Human beings generally spend time more on discussing what they know better or easier rather focus on what is important.


This happened in a parliament where discussion on building a Bike shed took about 45 minutes while discussion on Nuclear Plant was about 2.5 minutes giving the name ‘Bike shed Effect’.


“Delay is the deadliest form of denial.” - Cyril Northcote Parkinson


“Work expands so as to fill the time available for its completion.” - Cyril Northcote Parkinson


“It is not enough to be busy. So are the ants. The question is: What are we busy about?” - Henry David Thoreau


Law of Triviality
Image by Author - Law of Triviality

9. Map Is Not the Territory

What you read, listen or watch is far different from the reality.


This means the information you are consuming is just perceptions and limited perspective and there is a high chance that many other variables are either missed deliberately or inadvertently.


“Once you see the world from a producer perspective, your perceptions sharpen like a fine-tuned radio frequency, from static to clear stereo sound. Suddenly, opportunities have clarity, ideas surface, and scams are exposed.” - MJ Demarco


“Everything we hear is an opinion, not a fact. Everything we see is a perspective, not the truth.” - Marcus Aurelius



Map is not the territory
Image by Author - Map is not the territory

10. Occam’s Razor

The rule is based on William of Occam which says any simple explanation should be preferred over a complex explanation about anything.

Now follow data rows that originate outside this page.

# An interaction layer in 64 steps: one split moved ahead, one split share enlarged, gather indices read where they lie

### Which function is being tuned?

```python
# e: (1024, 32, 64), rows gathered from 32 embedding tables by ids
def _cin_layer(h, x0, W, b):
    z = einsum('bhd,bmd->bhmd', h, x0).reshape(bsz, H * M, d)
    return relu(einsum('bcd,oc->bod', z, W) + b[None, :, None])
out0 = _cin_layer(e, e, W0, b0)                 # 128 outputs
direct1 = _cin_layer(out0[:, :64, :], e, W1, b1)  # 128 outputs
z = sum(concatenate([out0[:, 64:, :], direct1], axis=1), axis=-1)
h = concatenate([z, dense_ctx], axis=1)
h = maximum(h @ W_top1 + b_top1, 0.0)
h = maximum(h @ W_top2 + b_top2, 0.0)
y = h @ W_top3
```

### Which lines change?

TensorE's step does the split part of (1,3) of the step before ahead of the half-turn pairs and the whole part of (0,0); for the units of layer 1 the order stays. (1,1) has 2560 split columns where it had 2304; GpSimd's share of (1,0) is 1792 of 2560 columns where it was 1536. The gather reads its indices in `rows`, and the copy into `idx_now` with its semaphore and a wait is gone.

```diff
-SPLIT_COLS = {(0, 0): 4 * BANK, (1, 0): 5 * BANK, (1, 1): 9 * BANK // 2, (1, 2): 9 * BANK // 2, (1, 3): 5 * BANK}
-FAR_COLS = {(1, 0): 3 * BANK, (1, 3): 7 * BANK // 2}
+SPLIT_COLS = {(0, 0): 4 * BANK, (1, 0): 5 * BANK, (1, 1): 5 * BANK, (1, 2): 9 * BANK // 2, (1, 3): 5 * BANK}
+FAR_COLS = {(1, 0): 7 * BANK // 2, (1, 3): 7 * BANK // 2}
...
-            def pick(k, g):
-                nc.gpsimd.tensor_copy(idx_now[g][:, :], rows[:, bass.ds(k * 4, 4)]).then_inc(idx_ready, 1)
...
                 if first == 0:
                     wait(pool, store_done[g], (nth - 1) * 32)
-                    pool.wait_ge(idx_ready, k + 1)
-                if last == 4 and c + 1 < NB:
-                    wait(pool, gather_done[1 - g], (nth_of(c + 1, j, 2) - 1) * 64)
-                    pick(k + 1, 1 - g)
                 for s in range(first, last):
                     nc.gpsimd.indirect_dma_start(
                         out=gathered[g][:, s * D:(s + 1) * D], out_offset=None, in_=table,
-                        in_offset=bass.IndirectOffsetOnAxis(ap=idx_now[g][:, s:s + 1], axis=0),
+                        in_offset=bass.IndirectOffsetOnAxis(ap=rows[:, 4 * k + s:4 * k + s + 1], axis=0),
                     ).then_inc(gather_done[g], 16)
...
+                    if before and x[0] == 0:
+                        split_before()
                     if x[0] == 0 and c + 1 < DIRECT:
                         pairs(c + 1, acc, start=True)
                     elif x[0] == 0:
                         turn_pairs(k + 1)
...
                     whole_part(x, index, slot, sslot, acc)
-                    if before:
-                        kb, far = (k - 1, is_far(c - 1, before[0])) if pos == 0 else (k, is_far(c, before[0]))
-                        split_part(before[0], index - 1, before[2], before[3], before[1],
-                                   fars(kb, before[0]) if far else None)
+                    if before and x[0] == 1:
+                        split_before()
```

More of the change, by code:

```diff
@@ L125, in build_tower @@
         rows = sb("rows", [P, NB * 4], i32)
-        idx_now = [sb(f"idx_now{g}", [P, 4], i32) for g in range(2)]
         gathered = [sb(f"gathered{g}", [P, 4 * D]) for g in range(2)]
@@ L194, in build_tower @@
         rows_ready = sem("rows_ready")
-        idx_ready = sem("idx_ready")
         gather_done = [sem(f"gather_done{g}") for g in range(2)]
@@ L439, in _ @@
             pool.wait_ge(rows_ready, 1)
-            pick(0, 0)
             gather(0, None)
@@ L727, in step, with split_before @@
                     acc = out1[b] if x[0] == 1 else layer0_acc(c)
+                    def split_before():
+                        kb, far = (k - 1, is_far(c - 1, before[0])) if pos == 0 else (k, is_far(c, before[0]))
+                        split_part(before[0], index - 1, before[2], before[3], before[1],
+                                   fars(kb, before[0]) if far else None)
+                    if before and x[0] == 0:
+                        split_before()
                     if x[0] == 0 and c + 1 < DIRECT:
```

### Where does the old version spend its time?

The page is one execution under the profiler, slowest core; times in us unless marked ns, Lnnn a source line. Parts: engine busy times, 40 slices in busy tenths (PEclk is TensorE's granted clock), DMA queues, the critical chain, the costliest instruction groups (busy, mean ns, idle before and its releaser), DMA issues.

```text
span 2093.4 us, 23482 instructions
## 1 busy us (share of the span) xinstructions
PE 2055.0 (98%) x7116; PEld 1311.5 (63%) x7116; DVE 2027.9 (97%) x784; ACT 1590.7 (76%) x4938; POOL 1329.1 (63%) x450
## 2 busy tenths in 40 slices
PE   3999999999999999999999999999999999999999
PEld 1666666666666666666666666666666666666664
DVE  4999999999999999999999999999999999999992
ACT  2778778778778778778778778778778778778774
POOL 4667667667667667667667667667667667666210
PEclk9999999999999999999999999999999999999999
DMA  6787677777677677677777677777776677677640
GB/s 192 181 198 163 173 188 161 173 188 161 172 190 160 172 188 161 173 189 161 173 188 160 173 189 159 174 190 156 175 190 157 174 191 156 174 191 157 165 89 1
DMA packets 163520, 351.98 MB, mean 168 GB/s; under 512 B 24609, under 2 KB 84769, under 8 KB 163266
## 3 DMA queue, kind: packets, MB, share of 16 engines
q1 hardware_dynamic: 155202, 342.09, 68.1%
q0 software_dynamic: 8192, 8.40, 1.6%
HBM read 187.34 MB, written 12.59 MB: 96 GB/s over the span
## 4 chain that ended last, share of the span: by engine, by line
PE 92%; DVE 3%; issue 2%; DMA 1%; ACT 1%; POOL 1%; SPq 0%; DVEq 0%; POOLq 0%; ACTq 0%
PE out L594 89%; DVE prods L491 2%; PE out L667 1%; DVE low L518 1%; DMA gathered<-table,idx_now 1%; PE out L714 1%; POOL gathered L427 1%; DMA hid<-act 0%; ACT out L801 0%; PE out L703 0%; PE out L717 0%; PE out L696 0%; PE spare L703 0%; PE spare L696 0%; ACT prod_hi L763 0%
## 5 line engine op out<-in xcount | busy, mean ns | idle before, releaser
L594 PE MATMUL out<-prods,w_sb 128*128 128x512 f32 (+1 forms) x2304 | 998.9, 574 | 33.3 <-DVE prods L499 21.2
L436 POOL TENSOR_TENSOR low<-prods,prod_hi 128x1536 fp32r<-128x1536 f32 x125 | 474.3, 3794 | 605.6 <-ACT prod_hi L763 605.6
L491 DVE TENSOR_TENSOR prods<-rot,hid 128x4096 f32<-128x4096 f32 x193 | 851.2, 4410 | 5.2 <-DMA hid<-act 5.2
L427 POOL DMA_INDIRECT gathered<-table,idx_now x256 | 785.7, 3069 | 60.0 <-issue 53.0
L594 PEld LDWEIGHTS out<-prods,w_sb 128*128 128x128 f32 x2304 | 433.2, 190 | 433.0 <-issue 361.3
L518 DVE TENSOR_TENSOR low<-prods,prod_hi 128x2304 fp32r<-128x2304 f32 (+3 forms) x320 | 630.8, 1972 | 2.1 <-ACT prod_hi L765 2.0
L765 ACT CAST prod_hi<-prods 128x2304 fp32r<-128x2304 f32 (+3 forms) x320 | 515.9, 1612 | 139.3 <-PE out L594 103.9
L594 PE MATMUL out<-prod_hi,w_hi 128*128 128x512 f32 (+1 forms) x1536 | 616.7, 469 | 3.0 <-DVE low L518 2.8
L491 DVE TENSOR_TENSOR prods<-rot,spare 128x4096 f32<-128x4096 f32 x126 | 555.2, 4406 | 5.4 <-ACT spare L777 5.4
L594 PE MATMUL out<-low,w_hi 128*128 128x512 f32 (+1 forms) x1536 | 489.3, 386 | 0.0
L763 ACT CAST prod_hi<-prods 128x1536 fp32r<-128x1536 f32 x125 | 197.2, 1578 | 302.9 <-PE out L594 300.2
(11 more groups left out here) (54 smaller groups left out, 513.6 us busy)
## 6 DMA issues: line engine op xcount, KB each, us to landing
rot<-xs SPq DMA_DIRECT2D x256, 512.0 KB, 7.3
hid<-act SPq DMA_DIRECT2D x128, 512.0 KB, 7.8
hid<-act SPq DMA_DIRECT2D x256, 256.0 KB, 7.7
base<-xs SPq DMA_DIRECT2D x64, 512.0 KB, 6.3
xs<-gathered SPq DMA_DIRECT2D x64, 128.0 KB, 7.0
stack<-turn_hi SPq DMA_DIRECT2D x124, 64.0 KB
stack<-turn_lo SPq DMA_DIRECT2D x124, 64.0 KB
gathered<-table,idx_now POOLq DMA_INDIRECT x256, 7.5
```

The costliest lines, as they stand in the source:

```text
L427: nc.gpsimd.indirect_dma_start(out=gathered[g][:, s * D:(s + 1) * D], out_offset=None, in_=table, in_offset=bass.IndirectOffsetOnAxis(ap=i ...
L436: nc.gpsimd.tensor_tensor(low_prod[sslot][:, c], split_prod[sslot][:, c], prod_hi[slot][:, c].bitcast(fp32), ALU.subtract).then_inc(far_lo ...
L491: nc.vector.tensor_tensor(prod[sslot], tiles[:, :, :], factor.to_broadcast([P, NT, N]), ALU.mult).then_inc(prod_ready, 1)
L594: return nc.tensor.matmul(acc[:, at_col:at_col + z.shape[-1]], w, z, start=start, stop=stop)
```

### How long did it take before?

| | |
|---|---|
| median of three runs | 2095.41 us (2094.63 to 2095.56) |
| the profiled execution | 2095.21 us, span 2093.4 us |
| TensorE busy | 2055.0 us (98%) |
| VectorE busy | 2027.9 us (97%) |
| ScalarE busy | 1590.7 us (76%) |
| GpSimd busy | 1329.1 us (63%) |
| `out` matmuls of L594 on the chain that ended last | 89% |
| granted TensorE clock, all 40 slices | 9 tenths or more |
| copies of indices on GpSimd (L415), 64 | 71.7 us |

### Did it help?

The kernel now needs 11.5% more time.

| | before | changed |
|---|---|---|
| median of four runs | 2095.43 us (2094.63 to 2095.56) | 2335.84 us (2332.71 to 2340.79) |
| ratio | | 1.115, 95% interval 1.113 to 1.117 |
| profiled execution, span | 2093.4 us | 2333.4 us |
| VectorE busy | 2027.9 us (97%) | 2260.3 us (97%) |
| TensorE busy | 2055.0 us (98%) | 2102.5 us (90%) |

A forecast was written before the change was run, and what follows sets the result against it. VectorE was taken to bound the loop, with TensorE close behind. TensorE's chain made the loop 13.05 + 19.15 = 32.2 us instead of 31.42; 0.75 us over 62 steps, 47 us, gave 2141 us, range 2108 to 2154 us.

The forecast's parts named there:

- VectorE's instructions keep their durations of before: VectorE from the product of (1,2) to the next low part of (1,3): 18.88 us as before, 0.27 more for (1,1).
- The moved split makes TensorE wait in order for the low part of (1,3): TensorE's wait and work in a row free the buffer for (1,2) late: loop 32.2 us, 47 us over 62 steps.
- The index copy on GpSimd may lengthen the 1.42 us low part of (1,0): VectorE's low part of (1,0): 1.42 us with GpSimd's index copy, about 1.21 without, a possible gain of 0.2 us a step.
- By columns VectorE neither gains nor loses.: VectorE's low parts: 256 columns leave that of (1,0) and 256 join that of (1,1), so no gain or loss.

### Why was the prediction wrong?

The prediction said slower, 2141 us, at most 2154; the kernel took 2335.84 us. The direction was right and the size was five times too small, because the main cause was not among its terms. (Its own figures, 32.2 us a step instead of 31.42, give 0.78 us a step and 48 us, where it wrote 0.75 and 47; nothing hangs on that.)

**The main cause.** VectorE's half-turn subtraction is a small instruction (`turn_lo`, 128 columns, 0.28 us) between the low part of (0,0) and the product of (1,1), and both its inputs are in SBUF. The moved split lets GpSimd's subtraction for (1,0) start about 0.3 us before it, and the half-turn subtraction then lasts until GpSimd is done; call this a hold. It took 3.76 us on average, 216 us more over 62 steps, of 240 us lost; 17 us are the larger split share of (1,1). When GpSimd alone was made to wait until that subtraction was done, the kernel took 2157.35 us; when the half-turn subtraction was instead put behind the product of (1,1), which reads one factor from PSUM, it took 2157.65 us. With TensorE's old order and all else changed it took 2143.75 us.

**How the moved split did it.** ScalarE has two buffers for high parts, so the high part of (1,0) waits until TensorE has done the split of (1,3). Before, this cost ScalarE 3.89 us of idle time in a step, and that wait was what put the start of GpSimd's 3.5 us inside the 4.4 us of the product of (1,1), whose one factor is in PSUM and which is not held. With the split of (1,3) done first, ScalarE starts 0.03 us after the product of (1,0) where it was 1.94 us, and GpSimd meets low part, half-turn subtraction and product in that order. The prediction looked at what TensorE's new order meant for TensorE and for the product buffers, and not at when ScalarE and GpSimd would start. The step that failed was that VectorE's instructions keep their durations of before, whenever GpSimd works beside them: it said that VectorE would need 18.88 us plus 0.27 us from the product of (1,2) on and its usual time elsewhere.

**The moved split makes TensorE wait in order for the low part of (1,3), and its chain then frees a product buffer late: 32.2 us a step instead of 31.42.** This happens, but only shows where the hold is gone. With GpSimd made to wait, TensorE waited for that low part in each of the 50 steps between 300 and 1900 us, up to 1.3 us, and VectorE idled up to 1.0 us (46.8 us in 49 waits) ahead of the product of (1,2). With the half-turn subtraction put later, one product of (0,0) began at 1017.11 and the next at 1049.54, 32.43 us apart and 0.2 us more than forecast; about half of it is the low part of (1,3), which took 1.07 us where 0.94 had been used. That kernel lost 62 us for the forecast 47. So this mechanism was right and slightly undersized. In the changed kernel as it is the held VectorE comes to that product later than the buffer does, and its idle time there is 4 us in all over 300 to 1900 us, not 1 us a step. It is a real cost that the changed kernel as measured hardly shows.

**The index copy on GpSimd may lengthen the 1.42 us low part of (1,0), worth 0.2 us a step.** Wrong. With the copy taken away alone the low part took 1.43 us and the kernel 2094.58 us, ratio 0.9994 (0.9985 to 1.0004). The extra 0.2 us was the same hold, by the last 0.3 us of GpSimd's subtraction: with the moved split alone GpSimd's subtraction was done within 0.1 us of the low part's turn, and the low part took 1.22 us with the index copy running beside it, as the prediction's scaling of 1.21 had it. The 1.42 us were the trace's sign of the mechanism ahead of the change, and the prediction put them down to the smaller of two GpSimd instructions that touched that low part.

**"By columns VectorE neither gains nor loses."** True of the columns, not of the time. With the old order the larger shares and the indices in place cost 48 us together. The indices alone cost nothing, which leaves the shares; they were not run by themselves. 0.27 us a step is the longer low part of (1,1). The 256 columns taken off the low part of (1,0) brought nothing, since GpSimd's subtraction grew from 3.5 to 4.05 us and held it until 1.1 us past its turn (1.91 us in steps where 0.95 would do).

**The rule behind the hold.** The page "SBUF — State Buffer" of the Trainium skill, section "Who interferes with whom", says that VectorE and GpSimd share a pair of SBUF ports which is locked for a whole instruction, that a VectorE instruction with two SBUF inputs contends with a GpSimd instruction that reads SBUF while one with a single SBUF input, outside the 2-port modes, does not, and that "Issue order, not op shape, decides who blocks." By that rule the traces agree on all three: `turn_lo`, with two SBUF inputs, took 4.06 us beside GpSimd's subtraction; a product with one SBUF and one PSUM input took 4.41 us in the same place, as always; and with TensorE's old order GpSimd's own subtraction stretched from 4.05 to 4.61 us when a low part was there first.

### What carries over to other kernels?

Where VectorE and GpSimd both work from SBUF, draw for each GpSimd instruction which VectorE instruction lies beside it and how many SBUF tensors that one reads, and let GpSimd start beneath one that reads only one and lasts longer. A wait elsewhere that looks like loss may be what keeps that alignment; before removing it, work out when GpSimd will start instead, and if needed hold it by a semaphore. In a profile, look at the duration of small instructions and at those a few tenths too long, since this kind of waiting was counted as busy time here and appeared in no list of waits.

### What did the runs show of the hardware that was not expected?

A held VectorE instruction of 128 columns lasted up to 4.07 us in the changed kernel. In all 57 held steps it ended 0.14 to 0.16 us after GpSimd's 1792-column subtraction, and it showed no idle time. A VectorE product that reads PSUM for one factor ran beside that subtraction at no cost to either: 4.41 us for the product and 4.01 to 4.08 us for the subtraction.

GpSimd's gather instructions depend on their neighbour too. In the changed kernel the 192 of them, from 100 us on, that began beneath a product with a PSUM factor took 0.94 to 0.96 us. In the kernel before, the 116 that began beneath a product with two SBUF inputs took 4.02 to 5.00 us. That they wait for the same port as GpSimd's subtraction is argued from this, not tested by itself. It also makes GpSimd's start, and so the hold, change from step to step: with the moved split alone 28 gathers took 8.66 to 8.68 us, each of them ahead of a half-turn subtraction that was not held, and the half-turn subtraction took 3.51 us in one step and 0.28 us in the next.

If someone complicates things it means they don’t understand completely.


Another justification is complex things break easily over simple things.


“Seeing the small is called clarity.” - Lao Tzu


“Simplicity is the keynote of all true elegance.” - Coco Chanel


“It is the mark of a charlatan to explain a simple concept in a complex way.” - Naval Ravikant


Occam’s Razor
Image by Author - Occam’s Razor

Being shown a new mental model isn’t enough.


To get real value out of them, you need to understand them deeply and apply in real life context.


And, if you see or hear an abstraction which comes up again and again, and you don’t understand it well, there must be a reason it's a hidden mental model waiting to be unlocked.